The company stands to benefit from the resumption of its chip sales in China after the Trump administration briefly banned them in April, as well as the potential for pull-forward in CPU sales as manufacturers built up inventory to fend off the impact of tariffs on PC sales.
AMD shares are up 47% year to date and 34% over the last 12 months, while Nvidia shares are up 33% and 66%, respectively.
For the quarter, AMD is expected to see adjusted earnings per share (EPS) of $0.49 on revenue of $7.4 billion, according to Bloomberg consensus estimates. That would represent a 29% decline in EPS but a 27% jump in revenue.
Part of the reason for that is that AMD is expected to take a $700 million hit from the Trump administration’s ban on the sale of the company’s MI308 AI chips for China. That’s far lower than the $4.5 billion write-down Nvidia took in Q1 and the $8 billion it said it would take in Q2 due to the impact of the ban on its own China-specific chip.
Trump reversed course on the ban last month, which should help make up for some of those losses in the coming quarters.
AMD should also benefit from the launch of its MI350 line of AI chips, designed to go toe-to-toe with Nvidia’s Blackwell-powered chips. According to AMD, the MI350 line, which includes the MI350X and MI355X, offers four times the AI compute performance and a 35x increase in inferencing capabilities versus its predecessors.
“We expect AMD to post higher results and higher guidance, as we see improving traditional server demand and latest generation share gains, as well as strong demand for MI355,” KeyBanc Capital Markets analyst John Vinh wrote in an investor note ahead of the company’s earnings.
AMD’s Data Center segment is expected to bring in $3.2 billion in the quarter, up 14% year over year from Q2 2024 when the business generated $2.8 billion.
Beyond the Data Center segment, AMD’s Client business, which includes sales of CPUs for desktops and laptops, is expected to see $2.5 billion. That’s a massive 71% jump versus the $1.4 billion it brought in during the same quarter last year.
That anticipated increase is thanks to the anticipated pull-forward in laptop and desktop shipments to combat the Trump administration’s tariffs.
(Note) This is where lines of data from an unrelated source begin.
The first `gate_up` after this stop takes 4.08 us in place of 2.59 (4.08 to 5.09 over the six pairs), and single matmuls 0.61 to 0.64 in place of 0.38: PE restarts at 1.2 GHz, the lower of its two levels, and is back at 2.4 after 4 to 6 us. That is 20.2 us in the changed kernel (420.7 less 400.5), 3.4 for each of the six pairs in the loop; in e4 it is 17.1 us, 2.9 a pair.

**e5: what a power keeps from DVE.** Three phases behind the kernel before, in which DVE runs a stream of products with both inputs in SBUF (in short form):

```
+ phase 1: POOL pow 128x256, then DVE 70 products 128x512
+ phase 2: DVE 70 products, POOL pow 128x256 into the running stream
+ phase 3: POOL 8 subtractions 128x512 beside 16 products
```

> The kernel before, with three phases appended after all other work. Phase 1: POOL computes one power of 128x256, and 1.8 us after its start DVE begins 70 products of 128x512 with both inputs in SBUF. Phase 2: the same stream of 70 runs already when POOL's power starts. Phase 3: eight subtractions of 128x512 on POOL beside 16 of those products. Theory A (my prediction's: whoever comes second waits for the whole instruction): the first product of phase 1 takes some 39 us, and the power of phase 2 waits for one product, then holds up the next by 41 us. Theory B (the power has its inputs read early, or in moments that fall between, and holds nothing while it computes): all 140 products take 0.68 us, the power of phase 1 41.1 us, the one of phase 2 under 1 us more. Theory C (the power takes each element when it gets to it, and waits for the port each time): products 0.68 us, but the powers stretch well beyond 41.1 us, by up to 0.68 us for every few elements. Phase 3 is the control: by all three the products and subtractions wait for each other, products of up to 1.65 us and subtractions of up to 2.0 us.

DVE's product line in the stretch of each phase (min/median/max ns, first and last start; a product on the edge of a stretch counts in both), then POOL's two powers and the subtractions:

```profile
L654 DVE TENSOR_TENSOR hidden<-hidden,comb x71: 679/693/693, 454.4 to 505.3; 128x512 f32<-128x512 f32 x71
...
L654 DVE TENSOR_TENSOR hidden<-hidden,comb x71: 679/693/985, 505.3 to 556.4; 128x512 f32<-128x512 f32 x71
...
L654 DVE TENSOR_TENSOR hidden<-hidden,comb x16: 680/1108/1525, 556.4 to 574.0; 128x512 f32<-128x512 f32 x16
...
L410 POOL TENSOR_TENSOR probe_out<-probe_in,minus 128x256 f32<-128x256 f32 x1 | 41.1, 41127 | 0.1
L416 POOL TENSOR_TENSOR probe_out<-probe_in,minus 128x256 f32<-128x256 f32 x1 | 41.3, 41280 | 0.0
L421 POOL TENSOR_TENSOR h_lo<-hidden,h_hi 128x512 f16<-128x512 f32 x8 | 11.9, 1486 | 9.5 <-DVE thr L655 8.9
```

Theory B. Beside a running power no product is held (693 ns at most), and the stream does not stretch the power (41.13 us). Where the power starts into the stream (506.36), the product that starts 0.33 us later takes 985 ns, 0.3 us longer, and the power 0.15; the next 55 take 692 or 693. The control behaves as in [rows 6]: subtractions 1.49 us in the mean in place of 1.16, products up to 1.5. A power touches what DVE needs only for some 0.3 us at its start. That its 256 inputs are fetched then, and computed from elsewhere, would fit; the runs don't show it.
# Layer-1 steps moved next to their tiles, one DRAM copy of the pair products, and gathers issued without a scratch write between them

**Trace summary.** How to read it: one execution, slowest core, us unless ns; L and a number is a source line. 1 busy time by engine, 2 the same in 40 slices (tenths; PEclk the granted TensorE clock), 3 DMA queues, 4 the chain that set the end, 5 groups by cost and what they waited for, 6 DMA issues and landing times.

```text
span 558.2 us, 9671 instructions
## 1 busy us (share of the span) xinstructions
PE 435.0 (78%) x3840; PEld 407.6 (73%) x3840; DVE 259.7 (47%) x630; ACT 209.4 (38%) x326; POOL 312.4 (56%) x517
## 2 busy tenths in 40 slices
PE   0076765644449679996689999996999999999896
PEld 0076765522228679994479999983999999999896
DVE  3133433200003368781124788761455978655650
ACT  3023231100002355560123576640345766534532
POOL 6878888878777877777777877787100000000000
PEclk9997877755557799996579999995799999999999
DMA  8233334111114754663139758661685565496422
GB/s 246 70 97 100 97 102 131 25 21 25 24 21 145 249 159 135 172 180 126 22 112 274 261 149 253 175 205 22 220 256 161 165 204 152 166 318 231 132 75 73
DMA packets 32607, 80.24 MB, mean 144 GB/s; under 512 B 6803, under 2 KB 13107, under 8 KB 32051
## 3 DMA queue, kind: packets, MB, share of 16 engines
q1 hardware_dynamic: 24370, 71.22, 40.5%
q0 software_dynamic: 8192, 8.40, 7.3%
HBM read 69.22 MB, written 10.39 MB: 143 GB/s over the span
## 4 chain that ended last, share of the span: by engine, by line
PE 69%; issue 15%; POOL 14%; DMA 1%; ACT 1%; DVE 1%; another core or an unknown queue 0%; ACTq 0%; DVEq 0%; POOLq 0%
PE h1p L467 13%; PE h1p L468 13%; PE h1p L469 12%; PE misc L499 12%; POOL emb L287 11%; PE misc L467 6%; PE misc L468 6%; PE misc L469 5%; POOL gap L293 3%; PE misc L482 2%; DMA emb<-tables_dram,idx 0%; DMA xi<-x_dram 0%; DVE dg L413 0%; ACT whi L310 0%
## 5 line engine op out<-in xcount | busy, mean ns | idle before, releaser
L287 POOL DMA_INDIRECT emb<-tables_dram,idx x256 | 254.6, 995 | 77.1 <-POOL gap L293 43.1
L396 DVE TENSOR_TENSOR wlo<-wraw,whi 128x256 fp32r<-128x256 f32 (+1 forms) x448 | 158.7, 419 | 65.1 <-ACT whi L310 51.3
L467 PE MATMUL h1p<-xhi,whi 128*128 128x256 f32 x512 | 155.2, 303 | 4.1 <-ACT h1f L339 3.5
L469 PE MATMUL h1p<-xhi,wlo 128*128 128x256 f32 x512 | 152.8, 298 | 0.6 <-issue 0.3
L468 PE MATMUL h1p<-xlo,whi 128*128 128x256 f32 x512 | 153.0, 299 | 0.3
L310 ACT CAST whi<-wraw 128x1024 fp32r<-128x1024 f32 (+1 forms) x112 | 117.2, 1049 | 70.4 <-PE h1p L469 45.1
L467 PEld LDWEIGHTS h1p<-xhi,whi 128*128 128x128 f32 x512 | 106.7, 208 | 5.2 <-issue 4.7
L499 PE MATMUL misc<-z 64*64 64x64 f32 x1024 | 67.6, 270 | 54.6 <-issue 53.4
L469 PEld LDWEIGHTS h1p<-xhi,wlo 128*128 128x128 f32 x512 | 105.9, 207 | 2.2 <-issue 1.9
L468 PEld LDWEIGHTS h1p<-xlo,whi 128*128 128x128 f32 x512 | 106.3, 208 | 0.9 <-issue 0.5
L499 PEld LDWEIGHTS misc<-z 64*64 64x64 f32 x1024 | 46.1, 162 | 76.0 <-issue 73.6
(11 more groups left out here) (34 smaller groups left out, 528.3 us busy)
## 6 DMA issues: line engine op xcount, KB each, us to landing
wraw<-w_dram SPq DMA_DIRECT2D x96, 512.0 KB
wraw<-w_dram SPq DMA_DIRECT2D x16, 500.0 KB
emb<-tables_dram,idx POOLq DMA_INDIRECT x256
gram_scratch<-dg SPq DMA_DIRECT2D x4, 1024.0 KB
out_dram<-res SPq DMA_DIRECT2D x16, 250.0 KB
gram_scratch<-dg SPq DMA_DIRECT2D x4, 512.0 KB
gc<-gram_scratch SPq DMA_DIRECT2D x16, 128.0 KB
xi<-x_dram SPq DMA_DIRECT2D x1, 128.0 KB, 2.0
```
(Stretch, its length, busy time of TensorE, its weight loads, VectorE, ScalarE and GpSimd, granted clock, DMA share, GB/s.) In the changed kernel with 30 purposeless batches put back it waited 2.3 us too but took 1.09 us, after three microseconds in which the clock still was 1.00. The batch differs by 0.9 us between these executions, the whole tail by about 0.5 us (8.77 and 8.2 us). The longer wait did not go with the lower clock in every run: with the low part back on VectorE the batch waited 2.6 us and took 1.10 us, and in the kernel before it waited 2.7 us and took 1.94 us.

But it will also hurt sales in the back half of the year.
“Similar to [Intel], we expect AMD Client to benefit from tariff-related pull-in of demand in Q2, and that same benefit to likely reverse in 2H, leading to below-seasonal Q3/Q4,” BofA Global Research analyst Vivek Arya wrote in an investor note.
“For [Intel], new Street estimates for [Client Computer Group] now point to +4%/+2% [quarter-over-quarter growth] in Q3/Q4, below +7%/+4% prior to Q2 earnings and also below typical +9%/+4%,” Arya added. “However, for AMD, we highlight Street estimates already embed the demand normalization, with Client estimates of +2%/+0% in Q3/Q4 well below typical +15%/+14%.”